Outro dia fui entrando no carro e vi um morcego enroscado no banco do passageiro… Quase dei um grito! Encostei com a ponta da chave, e o “bicho” estava duro… Olhei mais de perto e… era um toco, de madeira mesmo, sem maldade gente, por favor. Descobri depois que meu irmão o tinha ganhado de presente de um amigo – veterinário também, óbvio – para ornamentação do aquário. Sendo assim, o dito cujo foi trazido para casa para fazer o “tratamento” do tronco, ou toco, como preferirem, para poder se juntar aos peixes e plantas aquáticas. Peraí… tratamento? Sim, meus amigos, tratamento que inclui: banho no cloro com água por 24 horas, fervuras e mais fervuras, trocas e mais trocas de água, até esta ficar limpa.

O que não sabíamos era que, após o “banho de cloro”, o tronco ficaria… BRANCO! Todos ficamos horrorizados com a feiúra do toco russo… Será que ele teria descorado? Eu heim!? Minha mãe quase morreu do coração, e foi muito aflita falar sobre isso com meu irmão. É que ela é a auxiliar de laboratório preferida dele, segue rigorosamente todas as instruções do cientista para as experiências feitas em casa.

– Calma mãe, se este toco não voltar a ser marrom, meu nome é JUDITE! Respondeu ele, com convicção.

Sendo assim, durante uma semana o “toco cru pegando fogo” de meu irmão “Judite” foi fervido por horas no enorme balde de alumínio, no fogão daqui de casa… E não é que o tal foi voltando à cor originária? Hoje já está pretim, pretim…

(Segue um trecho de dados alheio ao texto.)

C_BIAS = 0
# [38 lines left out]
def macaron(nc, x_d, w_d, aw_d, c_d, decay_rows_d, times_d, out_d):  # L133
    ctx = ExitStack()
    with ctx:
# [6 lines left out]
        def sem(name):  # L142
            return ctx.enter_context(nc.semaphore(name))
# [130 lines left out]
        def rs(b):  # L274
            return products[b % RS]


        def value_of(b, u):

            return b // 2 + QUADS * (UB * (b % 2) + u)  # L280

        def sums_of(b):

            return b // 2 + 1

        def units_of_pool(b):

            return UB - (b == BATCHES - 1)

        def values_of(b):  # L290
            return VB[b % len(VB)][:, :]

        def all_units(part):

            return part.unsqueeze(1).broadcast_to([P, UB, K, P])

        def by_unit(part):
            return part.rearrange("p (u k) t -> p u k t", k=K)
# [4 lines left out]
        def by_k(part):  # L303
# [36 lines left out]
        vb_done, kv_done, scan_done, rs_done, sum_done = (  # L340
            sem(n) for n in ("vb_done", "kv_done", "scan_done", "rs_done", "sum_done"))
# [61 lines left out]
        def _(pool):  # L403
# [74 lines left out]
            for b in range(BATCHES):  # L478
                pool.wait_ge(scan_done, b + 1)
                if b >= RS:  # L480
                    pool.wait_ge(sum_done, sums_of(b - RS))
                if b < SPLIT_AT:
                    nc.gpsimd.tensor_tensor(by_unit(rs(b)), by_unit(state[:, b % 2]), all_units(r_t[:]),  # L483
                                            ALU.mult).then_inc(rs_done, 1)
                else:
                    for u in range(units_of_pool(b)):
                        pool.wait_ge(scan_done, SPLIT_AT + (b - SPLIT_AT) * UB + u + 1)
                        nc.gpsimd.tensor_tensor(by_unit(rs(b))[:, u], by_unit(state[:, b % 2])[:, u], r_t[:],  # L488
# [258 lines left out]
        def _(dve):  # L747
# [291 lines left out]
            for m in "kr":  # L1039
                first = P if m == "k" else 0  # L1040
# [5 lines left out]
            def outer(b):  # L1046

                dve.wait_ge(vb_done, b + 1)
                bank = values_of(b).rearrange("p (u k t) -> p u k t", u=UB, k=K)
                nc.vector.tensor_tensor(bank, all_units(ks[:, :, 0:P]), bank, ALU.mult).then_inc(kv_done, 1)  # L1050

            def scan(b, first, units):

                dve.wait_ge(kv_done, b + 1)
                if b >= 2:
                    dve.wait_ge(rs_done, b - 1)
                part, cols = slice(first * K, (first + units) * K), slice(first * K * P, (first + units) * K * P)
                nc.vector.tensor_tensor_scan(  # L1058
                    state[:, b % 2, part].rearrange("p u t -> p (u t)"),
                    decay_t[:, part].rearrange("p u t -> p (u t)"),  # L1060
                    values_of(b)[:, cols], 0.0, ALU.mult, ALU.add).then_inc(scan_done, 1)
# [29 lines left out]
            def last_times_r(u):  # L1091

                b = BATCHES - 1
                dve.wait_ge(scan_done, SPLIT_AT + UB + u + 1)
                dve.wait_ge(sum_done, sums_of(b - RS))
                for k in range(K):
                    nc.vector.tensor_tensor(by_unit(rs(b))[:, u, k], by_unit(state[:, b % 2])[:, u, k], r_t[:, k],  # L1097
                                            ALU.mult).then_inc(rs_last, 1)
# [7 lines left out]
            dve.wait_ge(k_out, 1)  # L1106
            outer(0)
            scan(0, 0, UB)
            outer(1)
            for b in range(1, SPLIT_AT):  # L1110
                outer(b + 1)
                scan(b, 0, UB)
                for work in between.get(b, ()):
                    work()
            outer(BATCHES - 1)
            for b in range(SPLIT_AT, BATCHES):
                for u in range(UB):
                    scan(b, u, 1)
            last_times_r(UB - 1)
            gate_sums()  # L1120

E o toco acabou sendo batizado de Judite, meu irmão continuou se chamando Ângelo, e continuou colocando nomes estranhos em seus bichinhos de estimação… A nova hamster, por exemplo, chama-se “Pristica”!

É… vai entender!?

Ana.

P.s.: Brincadeiras à parte, esta história de piscicultura é coisa séria… O laboratório da UFMG é um dos mais conceituados do Brasil nesta área, meu irmão já tem vários trabalhos publicados e apresentações em congressos pelo país inteiro! É… os surubins e abadejos que se cuidem!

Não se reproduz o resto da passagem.